# [WORK TO BE COMPLETED]
Find how many lines of the listing include the string "LDWEIGHTS", and report only that figure.

Segment Open

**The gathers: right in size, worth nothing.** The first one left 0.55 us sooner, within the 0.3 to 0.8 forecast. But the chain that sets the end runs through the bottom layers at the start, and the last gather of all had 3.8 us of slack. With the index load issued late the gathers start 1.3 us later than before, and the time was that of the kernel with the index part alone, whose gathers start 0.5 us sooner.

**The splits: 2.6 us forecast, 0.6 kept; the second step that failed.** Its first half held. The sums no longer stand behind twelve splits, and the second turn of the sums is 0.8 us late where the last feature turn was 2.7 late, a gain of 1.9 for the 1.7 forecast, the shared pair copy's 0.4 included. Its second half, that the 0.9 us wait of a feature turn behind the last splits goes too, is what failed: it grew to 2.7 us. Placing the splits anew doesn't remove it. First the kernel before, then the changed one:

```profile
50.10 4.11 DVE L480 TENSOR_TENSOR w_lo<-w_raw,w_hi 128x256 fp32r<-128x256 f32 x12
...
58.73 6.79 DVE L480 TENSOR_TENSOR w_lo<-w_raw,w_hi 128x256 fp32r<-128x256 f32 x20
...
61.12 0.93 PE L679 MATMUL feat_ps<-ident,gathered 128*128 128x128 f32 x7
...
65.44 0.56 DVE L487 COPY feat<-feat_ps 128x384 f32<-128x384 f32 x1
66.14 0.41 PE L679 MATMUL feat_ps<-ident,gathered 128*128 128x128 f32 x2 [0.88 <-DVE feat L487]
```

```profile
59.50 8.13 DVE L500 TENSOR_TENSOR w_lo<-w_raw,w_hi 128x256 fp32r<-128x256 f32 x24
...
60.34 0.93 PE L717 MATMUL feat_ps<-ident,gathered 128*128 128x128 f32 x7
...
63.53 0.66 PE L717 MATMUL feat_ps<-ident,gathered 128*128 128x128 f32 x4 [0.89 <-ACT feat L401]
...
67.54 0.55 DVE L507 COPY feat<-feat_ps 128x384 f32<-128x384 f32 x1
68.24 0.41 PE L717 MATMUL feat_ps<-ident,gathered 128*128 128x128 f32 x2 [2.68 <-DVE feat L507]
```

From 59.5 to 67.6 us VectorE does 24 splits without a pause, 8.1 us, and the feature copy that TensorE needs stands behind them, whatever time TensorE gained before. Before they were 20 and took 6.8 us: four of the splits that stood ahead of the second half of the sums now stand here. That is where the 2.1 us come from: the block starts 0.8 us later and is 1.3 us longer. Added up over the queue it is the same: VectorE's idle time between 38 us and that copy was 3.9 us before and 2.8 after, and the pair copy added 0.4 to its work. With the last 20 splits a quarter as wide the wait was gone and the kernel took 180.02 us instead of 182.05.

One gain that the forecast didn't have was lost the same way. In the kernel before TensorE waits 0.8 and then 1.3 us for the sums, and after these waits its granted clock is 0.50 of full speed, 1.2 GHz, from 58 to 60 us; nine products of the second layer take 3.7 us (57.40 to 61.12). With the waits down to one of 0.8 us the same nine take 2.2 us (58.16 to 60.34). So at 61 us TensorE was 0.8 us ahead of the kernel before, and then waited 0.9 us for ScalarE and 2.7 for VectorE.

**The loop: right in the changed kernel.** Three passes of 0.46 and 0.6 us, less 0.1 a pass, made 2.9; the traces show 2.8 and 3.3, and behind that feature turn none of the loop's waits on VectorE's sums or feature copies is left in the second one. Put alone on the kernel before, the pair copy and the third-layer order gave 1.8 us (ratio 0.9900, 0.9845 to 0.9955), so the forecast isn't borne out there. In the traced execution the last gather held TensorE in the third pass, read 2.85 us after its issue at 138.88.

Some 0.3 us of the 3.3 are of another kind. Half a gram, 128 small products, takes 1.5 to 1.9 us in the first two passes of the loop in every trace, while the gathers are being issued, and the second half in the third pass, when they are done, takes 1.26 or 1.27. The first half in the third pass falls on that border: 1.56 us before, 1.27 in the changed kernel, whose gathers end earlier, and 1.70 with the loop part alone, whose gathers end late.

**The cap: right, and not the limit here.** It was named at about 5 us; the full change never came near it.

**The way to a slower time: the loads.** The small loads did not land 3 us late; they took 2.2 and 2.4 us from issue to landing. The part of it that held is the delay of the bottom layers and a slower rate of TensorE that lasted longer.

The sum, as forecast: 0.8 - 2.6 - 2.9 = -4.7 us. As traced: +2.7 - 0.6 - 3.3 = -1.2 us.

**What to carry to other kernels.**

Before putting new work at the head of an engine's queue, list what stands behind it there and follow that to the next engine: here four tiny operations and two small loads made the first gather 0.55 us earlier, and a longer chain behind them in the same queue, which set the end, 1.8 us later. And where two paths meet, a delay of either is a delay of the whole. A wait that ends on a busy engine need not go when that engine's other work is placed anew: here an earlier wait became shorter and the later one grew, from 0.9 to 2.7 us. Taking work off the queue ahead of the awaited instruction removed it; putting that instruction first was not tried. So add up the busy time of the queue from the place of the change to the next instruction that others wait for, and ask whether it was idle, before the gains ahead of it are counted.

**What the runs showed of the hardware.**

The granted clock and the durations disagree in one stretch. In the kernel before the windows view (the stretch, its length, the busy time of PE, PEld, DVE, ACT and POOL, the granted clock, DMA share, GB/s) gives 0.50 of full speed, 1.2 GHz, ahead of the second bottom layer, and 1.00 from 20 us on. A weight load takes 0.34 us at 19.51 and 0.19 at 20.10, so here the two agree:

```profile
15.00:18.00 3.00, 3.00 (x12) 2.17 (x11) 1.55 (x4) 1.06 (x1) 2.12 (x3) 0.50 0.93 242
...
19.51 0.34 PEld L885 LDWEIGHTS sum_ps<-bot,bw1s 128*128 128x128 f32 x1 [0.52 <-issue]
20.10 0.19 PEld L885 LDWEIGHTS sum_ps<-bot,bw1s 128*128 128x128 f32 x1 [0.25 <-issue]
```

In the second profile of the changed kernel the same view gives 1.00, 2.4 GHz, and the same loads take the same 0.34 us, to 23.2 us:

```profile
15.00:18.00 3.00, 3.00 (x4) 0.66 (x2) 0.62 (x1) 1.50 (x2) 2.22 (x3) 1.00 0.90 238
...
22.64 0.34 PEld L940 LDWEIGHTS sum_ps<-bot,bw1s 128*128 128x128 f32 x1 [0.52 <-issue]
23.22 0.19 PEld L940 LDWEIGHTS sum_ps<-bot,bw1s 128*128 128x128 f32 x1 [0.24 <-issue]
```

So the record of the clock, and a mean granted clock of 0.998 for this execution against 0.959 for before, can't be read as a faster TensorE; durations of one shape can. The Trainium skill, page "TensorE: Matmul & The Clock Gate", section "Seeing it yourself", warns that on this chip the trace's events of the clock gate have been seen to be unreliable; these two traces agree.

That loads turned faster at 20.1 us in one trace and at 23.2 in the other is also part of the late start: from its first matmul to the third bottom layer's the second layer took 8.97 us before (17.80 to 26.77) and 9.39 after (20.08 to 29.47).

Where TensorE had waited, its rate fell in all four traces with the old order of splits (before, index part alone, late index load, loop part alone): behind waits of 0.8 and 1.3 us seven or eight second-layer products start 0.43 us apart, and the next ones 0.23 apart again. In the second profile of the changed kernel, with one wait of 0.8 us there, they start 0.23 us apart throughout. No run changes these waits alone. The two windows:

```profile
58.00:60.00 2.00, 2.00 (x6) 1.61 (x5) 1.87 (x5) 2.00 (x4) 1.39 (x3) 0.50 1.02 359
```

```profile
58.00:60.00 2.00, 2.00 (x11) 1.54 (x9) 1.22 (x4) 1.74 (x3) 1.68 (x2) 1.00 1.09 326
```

Segment Closed

# [RESPONSE TO THE EXERCISE]
4